1879 Bulgarian Constituent Assembly election
- 89 of the 230 seats in the Constituent Assembly and Grand National Assembly 116 seats needed for a majority
- This lists parties that won seats. See the complete results below.
| Party |  | Leader | Seats |
|  | Independents | Anthim I | 89 |
| Head of government before | Head of government after |
| Alexander Dondukov-Korsakov Provisional administration (Ind.) | Todor Burmov Burmov (Cons.) |

= 1879 Bulgarian Constituent Assembly election =

Elections were held in Bulgaria between 1 and 30 January 1879 to elect a 89 of the 230 representatives of the Constituent Assembly. It convened in Tarnovo to, as outlined in article 4 of the Treaty of Berlin, draft the constitution of the newly established Principality of Bulgaria, a vassal state of the Ottoman Empire.

==Electoral system==
The Assembly consisted of 117 ex officio members (12 members of the clergy, 105 members of the judiciary and regional councils), 24 appointed by the leader of the provisional government, Alexander Dondukov-Korsakov, and 89 elected MPs.

==Aftermath==
The Assembly convened on 10 February and was in session until 16 April, when it ratified the constitution.
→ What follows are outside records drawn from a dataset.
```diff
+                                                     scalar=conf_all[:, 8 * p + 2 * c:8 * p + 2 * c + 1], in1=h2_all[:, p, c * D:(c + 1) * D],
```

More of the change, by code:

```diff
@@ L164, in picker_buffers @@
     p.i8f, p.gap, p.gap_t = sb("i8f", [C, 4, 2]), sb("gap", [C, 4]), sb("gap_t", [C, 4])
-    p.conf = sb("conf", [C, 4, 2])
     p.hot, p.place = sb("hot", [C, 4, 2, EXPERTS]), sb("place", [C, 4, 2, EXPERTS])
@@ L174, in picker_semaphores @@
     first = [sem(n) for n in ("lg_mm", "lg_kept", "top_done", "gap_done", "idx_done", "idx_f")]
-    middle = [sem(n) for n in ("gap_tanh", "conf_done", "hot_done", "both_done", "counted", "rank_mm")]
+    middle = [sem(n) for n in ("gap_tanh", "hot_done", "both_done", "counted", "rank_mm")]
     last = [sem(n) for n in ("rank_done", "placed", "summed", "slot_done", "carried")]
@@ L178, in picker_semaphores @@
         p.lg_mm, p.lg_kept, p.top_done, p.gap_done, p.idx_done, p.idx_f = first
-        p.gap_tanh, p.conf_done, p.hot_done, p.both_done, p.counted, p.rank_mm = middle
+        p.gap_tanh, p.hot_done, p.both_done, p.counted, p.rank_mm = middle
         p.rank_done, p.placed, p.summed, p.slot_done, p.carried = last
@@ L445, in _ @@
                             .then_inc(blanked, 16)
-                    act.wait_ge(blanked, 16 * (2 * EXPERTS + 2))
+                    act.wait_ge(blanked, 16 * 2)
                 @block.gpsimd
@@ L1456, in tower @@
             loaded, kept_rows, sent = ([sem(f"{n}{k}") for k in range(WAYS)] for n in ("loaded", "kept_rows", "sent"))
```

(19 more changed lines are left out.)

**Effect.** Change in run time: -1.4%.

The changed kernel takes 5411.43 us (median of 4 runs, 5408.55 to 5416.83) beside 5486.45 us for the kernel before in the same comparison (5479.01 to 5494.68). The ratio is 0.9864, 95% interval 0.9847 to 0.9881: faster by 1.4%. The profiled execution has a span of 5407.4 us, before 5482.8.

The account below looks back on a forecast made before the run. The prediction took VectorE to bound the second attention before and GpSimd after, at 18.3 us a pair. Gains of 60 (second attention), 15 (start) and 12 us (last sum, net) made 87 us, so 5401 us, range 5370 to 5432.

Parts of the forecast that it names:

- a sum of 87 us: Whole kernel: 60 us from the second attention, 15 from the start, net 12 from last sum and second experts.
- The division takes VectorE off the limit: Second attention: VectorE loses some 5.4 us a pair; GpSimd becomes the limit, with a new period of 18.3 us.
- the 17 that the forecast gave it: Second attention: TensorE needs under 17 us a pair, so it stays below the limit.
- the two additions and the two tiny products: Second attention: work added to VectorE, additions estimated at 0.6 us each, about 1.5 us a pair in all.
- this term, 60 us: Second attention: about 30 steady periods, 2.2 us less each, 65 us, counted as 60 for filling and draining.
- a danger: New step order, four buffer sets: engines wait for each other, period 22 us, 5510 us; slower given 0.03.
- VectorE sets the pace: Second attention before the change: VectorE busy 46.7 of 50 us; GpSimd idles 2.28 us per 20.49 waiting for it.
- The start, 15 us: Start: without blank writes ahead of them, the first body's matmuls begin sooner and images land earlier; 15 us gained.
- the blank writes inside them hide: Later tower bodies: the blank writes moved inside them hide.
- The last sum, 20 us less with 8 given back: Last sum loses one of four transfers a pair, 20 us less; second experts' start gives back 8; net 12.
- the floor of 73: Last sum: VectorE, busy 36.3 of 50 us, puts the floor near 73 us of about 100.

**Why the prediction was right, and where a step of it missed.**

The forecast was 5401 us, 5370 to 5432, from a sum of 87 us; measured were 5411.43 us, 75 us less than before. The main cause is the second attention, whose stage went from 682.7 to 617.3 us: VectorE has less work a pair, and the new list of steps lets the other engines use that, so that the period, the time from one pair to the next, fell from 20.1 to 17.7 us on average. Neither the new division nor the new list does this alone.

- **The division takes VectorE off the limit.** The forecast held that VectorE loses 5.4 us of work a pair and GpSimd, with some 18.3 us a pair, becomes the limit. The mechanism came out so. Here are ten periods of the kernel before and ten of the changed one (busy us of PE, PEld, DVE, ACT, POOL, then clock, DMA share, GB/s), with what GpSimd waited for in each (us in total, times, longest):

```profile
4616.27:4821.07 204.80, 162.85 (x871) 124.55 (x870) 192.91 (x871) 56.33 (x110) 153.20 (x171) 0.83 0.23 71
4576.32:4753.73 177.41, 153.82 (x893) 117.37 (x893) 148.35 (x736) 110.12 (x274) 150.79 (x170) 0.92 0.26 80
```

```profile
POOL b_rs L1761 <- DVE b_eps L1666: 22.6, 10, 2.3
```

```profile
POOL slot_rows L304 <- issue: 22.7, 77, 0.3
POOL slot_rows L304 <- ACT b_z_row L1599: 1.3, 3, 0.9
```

The parliament was later transferred to Sofia, which became the capital of the country. The constitution was very democratic for its time, with a strong legislature, support for which saw the first political divisions between Liberals and Conservatives.

As the constitution came into effect, the Constituent Assembly dissolved itself and its members became members of the I Grand National Assembly, tasked with electing the country's monarch. Three candidates were proposed: Pricne Reuss, Prince Valdemar of Denmark and Prince Alexander of Battenberg. As per a secret agreement between Russia and the European Great Powers, Battenberg was chosen, with a large majority. Dondukov-Korsakov then dissolved the Grand National Assembly on 18 April. According to some sources, the Assembly was in session until 26 June, when Battenberg arrived in Tarnovo to swear to defend the new constitution, but no records of sessions after 18 April have been found. The country's first government was appointed on 5 July, consisting entirely of conservatives.